If you want to get the benefits, company culture has to be done right. You can't just leave it to develop on its own. Follow these four steps to build and broadcast a great culture:
1. Use Social Media
I can't stress this one enough. If your company isn't on any kind of social media right now, you're missing out big time. I doesn't necessarily mean you should use every available social media platform, but having a strong presence on one or two of them is crucial.
As long as you're posting content and pictures that have to do with your company, you're working in the right direction. Having a social media account for your business is humanizing; it gives people a window into your company's heart and soul. Post about that company retreat you had or your employees' favorite lunches. The smallest details tell more about your company than you might think.
Consider using video to tell your social media story, too. If a picture says 1000 words, a video says millions. Videos are the easiest way for clients, customers, and potential talent to see what it's like to work with your business. Plus, marketers who use video grow revenue 49 percent faster than those who don't. Don't worry about making stylized and edited full-length videos. Quick, candid clips work perfectly.
2. Start – and Keep! – a Blog
With a blog, you can really give people an in-depth look at your company. While social media is great for talking about the surface aspects of your business – your office, your employees, your events – a blog is perfect for delving into best practices, tips, ideas, and strategies.
Blogging is especially important for those in the B2B sphere. According to HubSpot, B2B marketers who use blogs get 67 percent more leads than those who don't. Blogging doesn't just help you promote your culture; it also gives you a way to talk about your industry and product without being too salesy.
3. Give Back
If your company partners with a charity or arranges regular volunteer opportunities for team members, that says a lot about your culture. It shows your business prioritizes giving back to the community that made it successful. The types of charities you choose to donate to or volunteer for say something about the company as well.
In a 2015 study, 87 percent of executives said their employees expect them to support causes and issues that matter to those employees. Finding out what your employees care about and supporting their causes as a unified team is one of the best ways to engage employees and cultivate a strong culture.
4. Use Your Employees
Who knows your company culture better than your employees? If you're hiring right, your employees should be perfect examples of your company culture. They spend a whole lot of time soaking up the core values and traits that make your company special, and they work to make your organization more unique every day. Nothing demonstrates a strong culture more clearly than a happy and engaged employee.
Showcase your employees on your social media accounts, on your blog, on your website – basically, anywhere you can find an excuse to do so. In addition to promoting your culture, showing off your employees will prove to your staff that you value them. At companies with great cultures, turnover is only 14 percent. By contrast, turnover at companies with poor cultures is up to 48 percent.

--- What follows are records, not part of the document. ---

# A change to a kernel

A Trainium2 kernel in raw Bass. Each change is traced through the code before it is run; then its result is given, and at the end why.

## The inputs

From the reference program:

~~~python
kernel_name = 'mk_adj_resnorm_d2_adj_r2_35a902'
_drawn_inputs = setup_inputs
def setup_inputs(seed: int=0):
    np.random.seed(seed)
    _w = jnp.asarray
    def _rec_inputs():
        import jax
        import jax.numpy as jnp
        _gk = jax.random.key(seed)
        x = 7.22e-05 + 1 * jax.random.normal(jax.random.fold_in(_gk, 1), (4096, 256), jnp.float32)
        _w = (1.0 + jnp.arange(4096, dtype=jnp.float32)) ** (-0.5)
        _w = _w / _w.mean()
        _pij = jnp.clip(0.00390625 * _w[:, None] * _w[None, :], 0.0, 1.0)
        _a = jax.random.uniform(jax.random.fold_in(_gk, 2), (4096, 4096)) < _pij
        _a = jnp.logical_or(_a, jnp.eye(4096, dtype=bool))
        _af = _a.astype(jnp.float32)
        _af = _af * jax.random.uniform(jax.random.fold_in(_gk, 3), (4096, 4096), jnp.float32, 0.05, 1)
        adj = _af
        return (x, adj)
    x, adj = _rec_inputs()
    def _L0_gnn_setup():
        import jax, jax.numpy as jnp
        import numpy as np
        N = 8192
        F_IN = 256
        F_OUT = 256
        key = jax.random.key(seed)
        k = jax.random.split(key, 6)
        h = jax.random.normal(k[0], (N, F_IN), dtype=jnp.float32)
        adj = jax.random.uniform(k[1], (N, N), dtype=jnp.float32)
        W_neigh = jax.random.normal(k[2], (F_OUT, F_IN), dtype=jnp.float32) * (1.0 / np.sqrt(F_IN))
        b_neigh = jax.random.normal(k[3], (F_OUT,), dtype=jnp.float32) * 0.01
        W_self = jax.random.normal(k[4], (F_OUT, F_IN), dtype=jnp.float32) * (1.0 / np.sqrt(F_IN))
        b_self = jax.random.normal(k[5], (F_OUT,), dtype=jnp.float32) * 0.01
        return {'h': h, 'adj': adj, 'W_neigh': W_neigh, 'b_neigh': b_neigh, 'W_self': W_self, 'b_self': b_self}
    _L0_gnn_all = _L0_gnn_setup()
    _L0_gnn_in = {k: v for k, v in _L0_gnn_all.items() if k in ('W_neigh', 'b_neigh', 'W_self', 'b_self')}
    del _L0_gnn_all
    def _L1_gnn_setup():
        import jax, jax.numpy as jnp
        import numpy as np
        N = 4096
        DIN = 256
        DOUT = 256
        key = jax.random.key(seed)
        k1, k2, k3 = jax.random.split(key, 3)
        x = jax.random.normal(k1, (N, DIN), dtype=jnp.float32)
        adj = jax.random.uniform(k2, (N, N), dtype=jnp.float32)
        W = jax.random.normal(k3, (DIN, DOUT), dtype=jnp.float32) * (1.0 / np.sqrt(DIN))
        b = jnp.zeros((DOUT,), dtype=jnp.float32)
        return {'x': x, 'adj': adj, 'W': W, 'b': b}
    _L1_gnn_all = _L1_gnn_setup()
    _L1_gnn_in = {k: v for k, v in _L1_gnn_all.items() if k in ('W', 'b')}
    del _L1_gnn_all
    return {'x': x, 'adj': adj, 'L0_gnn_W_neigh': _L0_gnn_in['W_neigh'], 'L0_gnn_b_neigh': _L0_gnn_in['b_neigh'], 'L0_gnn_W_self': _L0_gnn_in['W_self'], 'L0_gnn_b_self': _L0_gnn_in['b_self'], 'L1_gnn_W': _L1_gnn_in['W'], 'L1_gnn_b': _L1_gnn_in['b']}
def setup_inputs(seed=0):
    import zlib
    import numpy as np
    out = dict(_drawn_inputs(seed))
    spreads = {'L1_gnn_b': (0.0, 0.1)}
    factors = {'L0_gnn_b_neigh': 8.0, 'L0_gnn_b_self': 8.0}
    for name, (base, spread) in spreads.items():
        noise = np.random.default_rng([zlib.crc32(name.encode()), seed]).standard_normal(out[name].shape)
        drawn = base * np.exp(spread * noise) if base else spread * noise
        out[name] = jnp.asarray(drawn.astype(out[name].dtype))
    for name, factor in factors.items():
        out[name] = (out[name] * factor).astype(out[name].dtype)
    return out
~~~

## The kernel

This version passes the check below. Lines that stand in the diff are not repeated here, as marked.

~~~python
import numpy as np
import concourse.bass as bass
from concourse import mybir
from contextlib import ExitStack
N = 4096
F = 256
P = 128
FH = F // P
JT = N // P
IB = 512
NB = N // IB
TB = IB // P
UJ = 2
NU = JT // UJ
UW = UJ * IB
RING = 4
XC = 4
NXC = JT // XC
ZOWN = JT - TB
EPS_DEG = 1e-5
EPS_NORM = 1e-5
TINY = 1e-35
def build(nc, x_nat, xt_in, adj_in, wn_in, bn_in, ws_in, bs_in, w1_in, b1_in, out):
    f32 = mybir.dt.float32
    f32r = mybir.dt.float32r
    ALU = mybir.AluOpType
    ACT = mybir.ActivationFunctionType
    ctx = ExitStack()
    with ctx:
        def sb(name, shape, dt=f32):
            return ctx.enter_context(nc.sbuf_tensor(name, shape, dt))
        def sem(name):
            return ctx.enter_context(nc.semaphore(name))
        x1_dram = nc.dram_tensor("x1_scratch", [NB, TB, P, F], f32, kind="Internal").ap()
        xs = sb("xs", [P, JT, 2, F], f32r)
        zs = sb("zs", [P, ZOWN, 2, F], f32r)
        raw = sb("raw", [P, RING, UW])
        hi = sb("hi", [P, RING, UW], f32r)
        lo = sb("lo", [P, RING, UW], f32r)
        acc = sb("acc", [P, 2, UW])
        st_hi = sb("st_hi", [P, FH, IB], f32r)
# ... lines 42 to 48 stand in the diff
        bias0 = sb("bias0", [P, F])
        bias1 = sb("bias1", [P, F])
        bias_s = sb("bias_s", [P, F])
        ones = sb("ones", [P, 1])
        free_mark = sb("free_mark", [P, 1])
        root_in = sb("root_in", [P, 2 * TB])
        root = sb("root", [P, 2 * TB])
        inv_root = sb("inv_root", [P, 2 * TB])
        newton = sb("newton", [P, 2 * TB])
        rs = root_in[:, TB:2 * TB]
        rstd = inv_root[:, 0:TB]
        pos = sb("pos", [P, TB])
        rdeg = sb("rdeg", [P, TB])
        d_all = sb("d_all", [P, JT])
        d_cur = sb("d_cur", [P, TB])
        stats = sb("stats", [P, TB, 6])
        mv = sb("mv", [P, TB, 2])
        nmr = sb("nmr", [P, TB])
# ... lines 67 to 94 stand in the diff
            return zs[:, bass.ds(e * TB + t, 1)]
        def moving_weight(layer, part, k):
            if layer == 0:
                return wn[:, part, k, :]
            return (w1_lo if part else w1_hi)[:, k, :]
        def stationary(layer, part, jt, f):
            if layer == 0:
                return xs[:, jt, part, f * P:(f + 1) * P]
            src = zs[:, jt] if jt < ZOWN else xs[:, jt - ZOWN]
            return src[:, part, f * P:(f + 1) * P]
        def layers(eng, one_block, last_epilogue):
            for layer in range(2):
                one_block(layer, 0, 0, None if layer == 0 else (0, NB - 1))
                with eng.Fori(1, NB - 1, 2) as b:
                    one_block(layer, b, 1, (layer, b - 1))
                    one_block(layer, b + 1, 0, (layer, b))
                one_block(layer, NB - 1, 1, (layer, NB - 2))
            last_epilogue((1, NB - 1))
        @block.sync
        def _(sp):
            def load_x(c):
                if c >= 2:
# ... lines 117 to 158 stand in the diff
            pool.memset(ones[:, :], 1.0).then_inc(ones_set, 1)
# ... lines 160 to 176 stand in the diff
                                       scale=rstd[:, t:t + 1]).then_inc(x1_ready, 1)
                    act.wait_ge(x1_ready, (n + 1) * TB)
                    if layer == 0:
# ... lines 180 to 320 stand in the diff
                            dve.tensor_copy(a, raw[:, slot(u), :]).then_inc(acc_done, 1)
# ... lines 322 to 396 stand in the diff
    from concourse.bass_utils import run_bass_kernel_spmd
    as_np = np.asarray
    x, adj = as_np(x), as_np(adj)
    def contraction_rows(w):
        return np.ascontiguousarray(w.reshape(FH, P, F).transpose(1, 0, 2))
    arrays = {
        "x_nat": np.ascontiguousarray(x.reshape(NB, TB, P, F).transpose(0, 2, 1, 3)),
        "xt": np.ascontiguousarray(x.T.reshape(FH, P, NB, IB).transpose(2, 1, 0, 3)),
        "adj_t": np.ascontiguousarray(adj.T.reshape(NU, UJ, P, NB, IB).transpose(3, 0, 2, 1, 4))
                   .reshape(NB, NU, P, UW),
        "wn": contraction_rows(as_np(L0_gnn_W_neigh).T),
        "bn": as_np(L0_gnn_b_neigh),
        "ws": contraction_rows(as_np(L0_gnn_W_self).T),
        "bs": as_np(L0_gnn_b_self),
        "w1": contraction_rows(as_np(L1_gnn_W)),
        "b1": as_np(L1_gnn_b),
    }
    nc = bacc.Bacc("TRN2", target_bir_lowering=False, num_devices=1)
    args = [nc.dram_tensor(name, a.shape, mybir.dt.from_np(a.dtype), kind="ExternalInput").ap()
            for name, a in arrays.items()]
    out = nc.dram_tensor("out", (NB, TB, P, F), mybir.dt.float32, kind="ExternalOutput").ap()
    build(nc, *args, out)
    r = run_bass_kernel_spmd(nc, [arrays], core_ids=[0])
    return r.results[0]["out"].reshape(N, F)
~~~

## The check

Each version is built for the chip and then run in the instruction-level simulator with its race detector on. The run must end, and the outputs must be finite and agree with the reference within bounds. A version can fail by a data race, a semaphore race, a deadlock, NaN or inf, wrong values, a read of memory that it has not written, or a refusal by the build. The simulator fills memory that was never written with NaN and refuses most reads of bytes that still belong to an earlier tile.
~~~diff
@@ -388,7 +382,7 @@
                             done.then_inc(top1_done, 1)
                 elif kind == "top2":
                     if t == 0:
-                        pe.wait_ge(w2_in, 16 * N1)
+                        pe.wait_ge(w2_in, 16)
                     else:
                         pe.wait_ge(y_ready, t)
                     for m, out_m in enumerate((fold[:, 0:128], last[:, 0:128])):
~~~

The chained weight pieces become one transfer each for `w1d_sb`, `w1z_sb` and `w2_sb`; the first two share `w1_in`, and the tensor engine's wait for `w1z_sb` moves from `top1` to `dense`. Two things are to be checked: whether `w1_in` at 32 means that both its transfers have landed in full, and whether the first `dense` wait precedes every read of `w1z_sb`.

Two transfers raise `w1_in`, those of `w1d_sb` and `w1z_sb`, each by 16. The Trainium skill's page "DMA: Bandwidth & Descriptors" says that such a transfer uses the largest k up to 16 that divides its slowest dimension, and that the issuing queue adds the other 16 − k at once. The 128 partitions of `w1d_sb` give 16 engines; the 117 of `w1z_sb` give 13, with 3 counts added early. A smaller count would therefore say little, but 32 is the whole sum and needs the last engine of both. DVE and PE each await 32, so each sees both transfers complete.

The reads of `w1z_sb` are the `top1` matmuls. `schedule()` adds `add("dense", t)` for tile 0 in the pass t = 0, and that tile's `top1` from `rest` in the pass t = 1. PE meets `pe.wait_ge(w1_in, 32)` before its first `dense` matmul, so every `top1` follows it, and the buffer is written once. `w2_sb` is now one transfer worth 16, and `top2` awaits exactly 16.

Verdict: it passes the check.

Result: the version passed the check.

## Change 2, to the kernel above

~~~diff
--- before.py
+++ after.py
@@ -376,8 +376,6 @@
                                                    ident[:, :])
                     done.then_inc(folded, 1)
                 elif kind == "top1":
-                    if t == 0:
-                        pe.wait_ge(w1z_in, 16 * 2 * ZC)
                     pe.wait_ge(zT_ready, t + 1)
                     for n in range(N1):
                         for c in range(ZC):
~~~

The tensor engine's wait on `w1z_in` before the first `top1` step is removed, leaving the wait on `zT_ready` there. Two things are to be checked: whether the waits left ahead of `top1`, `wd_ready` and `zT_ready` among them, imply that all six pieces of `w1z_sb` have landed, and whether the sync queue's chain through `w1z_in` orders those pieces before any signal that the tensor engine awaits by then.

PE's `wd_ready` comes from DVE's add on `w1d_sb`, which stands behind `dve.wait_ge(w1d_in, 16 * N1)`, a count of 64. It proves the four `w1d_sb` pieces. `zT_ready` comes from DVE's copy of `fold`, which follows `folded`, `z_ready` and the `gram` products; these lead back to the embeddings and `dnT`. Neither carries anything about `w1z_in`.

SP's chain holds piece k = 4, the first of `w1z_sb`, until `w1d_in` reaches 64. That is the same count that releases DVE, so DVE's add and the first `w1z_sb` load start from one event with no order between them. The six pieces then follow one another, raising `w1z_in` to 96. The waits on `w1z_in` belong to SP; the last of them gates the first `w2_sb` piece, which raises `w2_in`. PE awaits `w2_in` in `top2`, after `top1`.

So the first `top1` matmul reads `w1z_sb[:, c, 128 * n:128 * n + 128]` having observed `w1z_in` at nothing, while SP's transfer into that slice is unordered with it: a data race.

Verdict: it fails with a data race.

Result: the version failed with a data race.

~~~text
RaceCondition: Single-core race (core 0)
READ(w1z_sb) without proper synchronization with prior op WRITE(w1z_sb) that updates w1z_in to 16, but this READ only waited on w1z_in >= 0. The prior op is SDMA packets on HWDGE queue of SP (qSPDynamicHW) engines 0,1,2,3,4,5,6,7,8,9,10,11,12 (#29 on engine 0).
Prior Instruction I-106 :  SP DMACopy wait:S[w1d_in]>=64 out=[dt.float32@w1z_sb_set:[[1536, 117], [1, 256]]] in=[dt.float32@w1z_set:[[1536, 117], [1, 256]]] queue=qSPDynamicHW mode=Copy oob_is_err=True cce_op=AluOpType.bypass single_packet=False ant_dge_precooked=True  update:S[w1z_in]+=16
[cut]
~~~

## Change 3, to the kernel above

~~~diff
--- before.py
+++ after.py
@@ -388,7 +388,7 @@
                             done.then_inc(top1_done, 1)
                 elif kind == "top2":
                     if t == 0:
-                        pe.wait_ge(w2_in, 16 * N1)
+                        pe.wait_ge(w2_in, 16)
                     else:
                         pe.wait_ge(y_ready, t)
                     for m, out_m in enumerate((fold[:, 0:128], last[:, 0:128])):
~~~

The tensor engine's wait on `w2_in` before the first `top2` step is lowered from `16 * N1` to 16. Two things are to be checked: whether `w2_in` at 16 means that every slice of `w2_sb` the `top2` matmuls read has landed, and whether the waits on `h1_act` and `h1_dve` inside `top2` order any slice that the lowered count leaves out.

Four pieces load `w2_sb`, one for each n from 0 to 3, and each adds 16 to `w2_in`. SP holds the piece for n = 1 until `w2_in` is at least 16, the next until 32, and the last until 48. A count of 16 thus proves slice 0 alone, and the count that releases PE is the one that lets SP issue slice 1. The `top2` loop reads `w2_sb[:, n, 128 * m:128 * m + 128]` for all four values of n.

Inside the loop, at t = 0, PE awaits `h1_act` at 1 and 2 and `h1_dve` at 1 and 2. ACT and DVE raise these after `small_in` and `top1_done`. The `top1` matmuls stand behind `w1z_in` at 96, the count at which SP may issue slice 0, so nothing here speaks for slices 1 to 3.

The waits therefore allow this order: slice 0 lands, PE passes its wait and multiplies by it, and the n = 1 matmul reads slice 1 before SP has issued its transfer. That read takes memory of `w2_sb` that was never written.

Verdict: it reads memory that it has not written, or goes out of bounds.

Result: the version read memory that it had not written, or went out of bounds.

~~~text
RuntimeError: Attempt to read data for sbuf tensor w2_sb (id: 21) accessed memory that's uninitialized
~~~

While you shouldn't pressure employees to leave reviews of your company on sites like Glassdoor, you can ask them to do so in subtle ways. Put a "Review the company!" link at the bottom of your emails, shout out good reviews you get on the company intranet, or talk to managers about how they can bring up reviews with their teams.
The Key Takeaway
Maintaining an energetic and evolving company culture takes effort. You have to work at it every day, ensuring the culture is a part of every process and practice in your business. However, the labor is well worth it: Better cultures mean more engaged employees, higher revenues, and more talented candidates banging down your doors.